Task material —

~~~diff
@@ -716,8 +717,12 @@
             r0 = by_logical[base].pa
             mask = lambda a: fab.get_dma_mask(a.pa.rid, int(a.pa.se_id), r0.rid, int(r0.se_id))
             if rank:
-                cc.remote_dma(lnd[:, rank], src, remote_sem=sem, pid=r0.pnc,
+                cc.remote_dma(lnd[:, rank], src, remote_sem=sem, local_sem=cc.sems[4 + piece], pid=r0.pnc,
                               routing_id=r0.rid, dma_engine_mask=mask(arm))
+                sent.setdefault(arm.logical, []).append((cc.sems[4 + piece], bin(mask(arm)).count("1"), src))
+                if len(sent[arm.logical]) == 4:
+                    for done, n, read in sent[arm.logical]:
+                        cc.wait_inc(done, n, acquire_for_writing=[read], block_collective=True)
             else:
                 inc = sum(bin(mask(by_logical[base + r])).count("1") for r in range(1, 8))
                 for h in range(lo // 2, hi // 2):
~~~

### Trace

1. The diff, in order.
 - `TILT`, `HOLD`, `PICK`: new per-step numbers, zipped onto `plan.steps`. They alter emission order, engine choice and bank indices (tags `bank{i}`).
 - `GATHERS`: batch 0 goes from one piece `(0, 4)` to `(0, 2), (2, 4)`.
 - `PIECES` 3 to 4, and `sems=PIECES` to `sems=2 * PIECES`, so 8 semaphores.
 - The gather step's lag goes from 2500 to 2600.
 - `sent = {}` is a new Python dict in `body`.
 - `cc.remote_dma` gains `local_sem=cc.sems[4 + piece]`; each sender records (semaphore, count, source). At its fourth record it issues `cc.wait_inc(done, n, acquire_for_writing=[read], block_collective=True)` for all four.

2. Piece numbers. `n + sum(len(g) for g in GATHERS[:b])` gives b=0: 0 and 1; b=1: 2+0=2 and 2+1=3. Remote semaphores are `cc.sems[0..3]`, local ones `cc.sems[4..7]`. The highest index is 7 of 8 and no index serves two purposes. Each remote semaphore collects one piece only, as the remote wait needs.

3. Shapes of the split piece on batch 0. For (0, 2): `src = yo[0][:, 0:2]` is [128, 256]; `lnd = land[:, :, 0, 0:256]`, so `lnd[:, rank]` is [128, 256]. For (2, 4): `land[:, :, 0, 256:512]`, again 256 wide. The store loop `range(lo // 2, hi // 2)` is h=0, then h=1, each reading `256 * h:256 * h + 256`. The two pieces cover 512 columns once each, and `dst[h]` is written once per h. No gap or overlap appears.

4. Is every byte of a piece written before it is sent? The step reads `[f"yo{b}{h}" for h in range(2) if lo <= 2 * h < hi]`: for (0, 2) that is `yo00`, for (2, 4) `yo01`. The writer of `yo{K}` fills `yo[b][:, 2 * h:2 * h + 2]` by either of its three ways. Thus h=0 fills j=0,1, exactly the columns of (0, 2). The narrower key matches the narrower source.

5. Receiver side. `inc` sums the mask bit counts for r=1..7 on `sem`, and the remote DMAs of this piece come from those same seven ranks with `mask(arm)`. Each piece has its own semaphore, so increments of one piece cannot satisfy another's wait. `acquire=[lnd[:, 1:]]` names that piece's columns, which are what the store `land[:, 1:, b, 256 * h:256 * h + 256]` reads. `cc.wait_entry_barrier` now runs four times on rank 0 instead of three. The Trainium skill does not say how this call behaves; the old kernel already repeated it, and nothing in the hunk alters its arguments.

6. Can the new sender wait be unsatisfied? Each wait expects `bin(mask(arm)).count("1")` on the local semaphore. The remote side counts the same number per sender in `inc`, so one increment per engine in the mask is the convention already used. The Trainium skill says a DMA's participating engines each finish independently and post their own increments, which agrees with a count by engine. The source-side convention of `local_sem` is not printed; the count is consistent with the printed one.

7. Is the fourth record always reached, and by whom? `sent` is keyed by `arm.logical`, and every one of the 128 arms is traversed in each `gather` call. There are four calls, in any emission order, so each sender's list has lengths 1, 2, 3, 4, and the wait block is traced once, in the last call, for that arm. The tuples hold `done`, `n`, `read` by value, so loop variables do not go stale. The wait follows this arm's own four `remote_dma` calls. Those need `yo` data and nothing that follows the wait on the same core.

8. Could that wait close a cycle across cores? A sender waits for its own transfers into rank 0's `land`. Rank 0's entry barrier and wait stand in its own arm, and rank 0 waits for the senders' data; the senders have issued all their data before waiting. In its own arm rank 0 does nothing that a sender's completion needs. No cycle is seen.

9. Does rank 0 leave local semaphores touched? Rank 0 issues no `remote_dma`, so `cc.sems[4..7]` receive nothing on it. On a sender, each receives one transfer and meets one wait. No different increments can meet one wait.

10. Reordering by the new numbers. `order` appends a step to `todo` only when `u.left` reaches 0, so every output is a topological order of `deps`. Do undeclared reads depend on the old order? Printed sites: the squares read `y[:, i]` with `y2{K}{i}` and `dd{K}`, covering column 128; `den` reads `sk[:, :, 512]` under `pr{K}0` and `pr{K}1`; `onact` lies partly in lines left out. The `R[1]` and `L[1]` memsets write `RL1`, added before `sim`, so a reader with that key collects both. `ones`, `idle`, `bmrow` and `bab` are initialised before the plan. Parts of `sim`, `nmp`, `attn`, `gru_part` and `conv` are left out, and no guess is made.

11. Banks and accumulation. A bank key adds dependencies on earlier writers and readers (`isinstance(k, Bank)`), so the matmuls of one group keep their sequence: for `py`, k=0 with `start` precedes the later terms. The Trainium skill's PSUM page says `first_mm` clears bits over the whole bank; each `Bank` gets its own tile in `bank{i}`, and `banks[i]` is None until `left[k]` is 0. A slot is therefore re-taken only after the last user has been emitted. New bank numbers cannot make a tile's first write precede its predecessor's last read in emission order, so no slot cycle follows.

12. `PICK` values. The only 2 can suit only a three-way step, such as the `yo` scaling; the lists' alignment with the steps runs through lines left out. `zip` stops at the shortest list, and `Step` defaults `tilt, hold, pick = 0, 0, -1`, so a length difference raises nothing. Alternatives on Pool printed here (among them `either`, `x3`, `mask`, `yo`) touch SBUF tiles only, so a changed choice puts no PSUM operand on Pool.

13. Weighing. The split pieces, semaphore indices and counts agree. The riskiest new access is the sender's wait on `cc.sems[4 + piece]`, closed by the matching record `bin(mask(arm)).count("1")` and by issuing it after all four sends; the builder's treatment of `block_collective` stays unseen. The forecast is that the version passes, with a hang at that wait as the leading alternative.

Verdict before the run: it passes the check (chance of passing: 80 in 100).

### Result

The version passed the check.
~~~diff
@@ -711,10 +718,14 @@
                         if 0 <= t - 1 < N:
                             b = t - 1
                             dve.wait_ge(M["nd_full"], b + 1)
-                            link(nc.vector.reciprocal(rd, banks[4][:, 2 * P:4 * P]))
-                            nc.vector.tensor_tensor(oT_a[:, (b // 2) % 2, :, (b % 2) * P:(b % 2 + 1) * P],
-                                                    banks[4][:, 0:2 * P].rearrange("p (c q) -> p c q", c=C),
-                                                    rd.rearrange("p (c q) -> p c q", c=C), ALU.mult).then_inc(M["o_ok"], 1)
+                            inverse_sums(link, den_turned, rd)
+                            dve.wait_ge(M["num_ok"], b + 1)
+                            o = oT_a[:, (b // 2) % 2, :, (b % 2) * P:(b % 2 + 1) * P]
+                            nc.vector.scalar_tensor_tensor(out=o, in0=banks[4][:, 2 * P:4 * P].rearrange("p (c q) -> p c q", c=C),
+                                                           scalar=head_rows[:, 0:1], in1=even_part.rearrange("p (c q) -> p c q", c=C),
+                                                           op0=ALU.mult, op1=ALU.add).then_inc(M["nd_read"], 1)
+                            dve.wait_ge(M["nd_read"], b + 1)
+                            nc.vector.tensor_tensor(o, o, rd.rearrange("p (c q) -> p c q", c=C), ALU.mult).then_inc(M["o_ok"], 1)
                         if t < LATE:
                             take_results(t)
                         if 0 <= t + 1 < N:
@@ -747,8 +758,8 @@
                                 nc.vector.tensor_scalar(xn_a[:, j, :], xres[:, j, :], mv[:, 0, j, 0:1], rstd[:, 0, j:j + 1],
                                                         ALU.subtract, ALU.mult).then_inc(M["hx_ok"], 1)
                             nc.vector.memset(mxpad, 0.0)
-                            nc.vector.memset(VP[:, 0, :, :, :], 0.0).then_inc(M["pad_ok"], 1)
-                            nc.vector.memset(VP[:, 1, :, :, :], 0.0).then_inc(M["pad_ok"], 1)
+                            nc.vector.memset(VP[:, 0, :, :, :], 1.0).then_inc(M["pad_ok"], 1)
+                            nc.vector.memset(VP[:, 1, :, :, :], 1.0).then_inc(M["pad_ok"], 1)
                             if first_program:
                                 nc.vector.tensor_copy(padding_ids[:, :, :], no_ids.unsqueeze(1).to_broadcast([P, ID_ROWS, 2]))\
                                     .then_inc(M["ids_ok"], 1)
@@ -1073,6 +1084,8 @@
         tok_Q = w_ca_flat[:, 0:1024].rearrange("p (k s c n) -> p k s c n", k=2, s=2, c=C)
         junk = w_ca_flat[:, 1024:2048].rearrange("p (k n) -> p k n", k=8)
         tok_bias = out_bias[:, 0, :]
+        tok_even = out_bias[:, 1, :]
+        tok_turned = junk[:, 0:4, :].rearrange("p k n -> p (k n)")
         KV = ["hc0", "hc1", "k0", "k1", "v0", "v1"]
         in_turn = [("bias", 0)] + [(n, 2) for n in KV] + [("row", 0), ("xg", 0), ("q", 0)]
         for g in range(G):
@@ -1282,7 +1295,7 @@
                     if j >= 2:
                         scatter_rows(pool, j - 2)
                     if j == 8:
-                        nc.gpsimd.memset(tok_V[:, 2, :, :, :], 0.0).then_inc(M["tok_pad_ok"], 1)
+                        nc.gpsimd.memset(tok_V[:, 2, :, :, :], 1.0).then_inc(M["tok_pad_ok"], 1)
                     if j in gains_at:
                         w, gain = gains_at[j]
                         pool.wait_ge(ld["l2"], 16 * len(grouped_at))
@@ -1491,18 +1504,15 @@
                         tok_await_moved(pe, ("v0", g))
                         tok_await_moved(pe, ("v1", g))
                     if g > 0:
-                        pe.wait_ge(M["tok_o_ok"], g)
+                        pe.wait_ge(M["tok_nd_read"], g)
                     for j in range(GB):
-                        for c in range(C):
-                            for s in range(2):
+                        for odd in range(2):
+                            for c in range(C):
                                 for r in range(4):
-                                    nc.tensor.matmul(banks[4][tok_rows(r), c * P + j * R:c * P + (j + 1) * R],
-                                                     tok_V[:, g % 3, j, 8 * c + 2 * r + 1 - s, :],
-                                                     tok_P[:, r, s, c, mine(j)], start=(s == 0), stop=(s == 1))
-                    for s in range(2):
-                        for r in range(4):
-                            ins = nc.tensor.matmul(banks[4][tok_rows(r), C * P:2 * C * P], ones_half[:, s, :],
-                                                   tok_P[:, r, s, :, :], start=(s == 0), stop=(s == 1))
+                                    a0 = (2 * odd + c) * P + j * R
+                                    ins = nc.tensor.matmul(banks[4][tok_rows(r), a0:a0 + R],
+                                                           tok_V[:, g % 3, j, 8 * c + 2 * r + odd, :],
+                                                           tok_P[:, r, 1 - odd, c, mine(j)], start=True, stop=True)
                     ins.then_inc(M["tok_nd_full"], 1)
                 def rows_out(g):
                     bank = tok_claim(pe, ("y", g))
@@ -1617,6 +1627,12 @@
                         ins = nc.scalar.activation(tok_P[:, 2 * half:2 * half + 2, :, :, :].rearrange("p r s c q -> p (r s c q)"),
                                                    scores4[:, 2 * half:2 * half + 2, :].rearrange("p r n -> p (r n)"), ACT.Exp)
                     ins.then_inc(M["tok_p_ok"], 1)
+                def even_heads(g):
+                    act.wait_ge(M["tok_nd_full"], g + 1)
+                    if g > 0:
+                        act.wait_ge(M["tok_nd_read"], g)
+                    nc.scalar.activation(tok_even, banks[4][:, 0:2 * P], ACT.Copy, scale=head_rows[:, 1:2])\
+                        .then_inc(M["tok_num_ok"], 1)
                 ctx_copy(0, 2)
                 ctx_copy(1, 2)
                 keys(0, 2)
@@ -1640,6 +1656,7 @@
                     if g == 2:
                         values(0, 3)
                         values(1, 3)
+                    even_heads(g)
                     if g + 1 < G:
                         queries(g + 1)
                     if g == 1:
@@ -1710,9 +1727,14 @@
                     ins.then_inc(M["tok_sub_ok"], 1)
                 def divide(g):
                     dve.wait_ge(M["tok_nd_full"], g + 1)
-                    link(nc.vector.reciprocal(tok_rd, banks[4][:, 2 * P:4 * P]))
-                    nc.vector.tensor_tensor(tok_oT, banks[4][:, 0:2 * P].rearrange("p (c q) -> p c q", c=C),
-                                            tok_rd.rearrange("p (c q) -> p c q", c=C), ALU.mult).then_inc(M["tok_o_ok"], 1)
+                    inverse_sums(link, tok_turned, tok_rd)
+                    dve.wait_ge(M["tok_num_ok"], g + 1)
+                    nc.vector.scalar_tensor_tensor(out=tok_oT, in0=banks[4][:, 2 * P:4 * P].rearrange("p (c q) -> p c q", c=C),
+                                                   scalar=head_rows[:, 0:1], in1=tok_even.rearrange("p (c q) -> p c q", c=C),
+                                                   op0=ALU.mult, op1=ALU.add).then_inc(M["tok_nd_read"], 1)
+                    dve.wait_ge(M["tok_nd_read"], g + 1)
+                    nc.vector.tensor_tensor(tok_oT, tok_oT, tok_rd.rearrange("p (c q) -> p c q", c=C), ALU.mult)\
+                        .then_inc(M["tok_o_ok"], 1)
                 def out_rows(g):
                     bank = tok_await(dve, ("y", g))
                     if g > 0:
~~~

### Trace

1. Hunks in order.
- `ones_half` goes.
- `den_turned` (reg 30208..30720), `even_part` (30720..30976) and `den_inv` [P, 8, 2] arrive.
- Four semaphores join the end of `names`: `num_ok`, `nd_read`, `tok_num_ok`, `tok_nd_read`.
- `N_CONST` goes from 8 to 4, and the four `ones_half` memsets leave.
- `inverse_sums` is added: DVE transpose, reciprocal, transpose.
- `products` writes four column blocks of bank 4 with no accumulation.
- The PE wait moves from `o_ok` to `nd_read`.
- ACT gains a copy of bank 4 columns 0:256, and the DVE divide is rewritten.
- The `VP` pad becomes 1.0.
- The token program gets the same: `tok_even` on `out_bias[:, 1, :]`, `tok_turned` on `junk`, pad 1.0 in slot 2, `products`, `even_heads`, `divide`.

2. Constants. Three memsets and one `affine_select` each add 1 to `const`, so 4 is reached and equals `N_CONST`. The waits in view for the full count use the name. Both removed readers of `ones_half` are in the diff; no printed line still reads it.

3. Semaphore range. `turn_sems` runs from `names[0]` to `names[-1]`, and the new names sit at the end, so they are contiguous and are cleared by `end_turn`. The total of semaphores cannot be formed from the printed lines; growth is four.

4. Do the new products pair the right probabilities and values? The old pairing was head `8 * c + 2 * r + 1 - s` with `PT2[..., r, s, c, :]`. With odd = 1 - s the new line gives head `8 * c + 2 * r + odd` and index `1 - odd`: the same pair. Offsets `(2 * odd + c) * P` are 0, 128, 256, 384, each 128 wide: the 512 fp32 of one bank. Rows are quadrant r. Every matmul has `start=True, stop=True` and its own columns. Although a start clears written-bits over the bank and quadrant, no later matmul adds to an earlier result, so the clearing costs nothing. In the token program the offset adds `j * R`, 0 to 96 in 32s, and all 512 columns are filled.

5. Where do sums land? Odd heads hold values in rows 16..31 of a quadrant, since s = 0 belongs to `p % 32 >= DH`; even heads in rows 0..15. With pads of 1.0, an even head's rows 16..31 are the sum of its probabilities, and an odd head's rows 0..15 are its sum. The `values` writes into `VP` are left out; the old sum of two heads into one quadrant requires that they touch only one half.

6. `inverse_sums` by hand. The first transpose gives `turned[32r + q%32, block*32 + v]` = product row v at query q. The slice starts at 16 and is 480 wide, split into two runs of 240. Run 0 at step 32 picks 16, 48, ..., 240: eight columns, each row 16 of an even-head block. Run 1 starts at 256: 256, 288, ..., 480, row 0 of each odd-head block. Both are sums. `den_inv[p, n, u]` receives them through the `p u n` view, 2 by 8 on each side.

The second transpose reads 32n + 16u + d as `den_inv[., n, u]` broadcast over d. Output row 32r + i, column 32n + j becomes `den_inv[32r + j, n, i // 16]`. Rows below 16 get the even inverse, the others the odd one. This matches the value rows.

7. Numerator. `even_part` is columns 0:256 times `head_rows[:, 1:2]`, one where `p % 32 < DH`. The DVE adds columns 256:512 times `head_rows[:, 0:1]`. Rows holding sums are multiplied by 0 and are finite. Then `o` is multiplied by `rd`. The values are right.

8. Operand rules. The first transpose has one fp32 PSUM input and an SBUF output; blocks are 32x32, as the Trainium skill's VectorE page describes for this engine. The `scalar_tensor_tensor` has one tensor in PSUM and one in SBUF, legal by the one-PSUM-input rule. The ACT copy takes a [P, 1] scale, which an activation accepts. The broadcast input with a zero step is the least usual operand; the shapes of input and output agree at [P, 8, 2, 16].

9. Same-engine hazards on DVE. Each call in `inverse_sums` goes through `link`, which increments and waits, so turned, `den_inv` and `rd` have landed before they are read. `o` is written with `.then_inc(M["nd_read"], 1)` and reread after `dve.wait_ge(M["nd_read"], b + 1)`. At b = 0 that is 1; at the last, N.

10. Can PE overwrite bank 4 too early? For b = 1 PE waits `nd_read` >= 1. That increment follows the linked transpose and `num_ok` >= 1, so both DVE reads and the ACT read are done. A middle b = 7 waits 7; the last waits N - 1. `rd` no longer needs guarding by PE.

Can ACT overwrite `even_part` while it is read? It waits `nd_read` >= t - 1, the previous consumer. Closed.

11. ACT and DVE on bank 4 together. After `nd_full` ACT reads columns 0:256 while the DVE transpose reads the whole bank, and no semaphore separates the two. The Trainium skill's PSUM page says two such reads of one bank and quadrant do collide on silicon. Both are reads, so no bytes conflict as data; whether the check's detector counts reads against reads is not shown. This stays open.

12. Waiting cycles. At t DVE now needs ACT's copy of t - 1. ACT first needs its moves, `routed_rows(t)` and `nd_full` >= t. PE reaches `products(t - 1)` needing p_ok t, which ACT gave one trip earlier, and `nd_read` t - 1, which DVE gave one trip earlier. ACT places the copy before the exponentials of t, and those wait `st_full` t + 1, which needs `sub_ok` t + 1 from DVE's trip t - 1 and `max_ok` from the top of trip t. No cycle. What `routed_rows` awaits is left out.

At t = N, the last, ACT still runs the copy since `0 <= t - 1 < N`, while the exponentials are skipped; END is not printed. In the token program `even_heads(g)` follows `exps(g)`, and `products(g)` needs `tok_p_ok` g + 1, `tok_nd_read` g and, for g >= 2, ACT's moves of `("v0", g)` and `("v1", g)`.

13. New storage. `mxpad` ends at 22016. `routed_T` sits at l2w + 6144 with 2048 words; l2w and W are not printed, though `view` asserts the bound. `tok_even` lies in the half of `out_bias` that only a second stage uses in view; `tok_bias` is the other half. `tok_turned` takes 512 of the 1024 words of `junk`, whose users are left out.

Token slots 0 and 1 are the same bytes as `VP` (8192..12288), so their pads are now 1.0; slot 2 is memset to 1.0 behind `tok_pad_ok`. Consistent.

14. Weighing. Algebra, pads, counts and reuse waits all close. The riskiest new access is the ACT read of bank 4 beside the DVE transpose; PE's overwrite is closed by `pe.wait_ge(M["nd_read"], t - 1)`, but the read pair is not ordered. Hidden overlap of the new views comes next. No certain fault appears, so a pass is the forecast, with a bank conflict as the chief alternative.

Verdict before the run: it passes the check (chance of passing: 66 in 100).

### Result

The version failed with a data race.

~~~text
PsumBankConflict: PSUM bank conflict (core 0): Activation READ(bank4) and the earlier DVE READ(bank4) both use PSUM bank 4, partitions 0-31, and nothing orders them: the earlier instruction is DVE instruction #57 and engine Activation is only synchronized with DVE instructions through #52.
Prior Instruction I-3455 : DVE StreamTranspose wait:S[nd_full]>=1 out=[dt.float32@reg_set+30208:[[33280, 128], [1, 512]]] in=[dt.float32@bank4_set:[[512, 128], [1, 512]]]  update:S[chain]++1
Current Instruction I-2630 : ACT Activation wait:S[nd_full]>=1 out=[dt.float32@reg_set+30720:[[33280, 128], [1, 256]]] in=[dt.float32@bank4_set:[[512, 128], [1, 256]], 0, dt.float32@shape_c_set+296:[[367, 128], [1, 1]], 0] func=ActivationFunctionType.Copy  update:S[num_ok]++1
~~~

Exercise objective —
Line count for "whole": give the number of lines in the data above that include it, and nothing else.

Solution for this task —
2